In this paper, the effects of a metamaterial slab with negative permeability in a magnetically coupled wireless power transfer system (WPT) in the overall performance are analyzed quantitatively in terms of the effective quality factors of the loop resonators and coupling coefficient considering the slab losses, based on an equivalent circuit. Using the ideal metamaterial slab(lossless slab), the WPT efficiency is improved considerably by the magnetic flux focusing. However, the practical lossy slab made of RRs or SRRs limits the significant enhancement of WPT efficiency due to the relatively high losses in the slab consisting of RRs or SRRs near the resonant frequency.

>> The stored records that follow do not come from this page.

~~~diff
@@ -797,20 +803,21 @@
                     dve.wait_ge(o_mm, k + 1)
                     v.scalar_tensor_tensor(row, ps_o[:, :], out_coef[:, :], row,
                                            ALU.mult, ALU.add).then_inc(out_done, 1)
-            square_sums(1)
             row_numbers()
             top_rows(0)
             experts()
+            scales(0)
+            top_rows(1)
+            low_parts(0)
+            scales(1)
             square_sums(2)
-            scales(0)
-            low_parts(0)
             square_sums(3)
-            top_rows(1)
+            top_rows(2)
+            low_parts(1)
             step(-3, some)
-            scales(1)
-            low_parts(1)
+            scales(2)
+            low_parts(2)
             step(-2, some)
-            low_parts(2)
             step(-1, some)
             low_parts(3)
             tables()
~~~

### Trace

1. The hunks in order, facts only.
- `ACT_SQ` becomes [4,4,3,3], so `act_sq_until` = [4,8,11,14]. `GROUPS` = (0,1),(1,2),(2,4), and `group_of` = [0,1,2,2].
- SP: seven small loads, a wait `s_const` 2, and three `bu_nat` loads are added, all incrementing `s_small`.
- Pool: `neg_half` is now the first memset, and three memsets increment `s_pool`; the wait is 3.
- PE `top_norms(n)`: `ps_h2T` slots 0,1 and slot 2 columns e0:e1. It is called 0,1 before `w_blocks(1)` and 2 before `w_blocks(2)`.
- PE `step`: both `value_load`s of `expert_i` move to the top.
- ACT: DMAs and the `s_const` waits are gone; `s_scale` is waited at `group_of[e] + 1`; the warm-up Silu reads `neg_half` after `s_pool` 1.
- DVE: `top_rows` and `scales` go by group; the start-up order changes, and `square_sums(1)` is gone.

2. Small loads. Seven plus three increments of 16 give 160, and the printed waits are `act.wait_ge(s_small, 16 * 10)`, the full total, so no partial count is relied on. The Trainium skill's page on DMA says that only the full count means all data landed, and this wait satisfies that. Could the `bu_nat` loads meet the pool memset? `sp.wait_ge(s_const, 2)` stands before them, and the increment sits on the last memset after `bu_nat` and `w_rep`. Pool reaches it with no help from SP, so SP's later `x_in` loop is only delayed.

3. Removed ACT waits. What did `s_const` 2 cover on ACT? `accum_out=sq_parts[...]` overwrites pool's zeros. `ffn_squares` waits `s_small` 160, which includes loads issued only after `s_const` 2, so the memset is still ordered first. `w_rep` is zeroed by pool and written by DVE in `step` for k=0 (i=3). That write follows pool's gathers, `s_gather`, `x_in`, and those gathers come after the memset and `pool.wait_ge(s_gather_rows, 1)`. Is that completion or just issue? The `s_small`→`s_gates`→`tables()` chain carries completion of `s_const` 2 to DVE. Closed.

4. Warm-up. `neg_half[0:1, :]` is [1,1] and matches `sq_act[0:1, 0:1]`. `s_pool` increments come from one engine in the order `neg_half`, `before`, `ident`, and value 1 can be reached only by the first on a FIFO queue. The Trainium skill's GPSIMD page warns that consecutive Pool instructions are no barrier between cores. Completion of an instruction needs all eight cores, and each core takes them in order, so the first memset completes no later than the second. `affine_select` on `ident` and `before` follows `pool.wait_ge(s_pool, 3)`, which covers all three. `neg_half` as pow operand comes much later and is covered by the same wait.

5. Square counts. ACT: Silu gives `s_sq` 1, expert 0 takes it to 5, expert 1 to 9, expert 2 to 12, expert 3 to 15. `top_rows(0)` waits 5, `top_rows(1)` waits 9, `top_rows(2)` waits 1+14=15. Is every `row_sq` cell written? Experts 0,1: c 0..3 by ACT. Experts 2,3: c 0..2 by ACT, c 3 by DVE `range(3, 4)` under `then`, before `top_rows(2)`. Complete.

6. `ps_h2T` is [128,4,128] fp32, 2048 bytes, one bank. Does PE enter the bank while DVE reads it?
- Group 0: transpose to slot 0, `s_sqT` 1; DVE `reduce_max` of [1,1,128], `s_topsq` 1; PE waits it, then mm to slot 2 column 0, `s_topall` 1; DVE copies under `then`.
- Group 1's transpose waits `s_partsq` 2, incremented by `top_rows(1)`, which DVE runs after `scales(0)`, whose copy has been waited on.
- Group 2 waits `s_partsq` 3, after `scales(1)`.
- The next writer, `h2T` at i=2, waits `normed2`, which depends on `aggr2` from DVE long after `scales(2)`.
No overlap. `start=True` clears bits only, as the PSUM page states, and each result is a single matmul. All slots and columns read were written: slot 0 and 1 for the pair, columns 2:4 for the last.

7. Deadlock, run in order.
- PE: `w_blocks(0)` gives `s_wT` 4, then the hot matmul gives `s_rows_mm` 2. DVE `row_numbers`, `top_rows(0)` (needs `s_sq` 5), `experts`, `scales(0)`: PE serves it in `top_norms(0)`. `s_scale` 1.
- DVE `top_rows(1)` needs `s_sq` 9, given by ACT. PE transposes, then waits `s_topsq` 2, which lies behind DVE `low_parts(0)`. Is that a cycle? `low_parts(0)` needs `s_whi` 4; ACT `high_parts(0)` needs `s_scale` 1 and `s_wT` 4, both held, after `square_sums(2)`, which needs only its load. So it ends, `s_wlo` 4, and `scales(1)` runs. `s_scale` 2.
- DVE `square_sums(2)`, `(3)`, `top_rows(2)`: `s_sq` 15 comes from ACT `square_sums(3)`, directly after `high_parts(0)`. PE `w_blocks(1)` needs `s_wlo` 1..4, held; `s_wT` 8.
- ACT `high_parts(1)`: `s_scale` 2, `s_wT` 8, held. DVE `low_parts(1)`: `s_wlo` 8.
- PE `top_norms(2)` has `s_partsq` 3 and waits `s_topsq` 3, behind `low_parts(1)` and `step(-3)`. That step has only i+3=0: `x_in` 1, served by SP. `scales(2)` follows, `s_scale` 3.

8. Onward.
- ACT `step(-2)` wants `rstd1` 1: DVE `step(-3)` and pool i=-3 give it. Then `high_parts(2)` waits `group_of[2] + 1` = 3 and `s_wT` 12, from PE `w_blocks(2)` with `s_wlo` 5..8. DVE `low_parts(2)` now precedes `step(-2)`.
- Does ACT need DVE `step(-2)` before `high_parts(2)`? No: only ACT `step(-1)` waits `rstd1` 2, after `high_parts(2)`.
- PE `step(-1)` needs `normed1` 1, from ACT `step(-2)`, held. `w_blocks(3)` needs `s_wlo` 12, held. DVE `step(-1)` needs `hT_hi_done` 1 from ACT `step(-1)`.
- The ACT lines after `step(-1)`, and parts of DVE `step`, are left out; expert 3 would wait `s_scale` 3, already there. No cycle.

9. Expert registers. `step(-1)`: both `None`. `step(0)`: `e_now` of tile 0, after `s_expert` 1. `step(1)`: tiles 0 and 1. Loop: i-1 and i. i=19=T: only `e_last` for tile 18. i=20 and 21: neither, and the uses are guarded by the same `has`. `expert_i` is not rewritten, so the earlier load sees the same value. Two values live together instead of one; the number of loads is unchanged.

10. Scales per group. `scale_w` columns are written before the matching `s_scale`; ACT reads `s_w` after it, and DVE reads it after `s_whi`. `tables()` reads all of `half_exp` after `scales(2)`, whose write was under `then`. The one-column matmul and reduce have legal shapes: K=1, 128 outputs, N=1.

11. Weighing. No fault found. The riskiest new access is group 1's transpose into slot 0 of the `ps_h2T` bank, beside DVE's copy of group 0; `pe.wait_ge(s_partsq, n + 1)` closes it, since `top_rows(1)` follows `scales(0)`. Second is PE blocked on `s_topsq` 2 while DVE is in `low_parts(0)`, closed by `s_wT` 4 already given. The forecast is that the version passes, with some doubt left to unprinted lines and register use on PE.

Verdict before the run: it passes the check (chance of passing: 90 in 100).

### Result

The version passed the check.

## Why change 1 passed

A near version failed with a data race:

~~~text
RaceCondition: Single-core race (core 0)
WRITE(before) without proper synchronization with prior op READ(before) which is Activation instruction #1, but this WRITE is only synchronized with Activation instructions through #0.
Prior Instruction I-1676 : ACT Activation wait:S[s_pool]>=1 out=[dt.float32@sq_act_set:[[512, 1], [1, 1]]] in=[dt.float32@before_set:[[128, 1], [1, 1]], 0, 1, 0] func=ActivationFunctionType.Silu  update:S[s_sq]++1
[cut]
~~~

For the practical loop resonator, other than a point magnetic charge, using the practical lossy metamaterial slab in order to improve the transfer efficiency, the width of the slab needs to be optimized somewhat less than the half of the distance between two loop resonators. For the low-loss slab with its loss tangent of 0.001, the WPT efficiency is maximized at 93 % when the ratio of the slab width and the distance between the two resonators is approximately 0.35, compared with 53 % for the case without the slab. The efficiency in case of employing the high-low slab(loss tangent: 0.2) is maximized at 61 % when the slab ratio is 0.25.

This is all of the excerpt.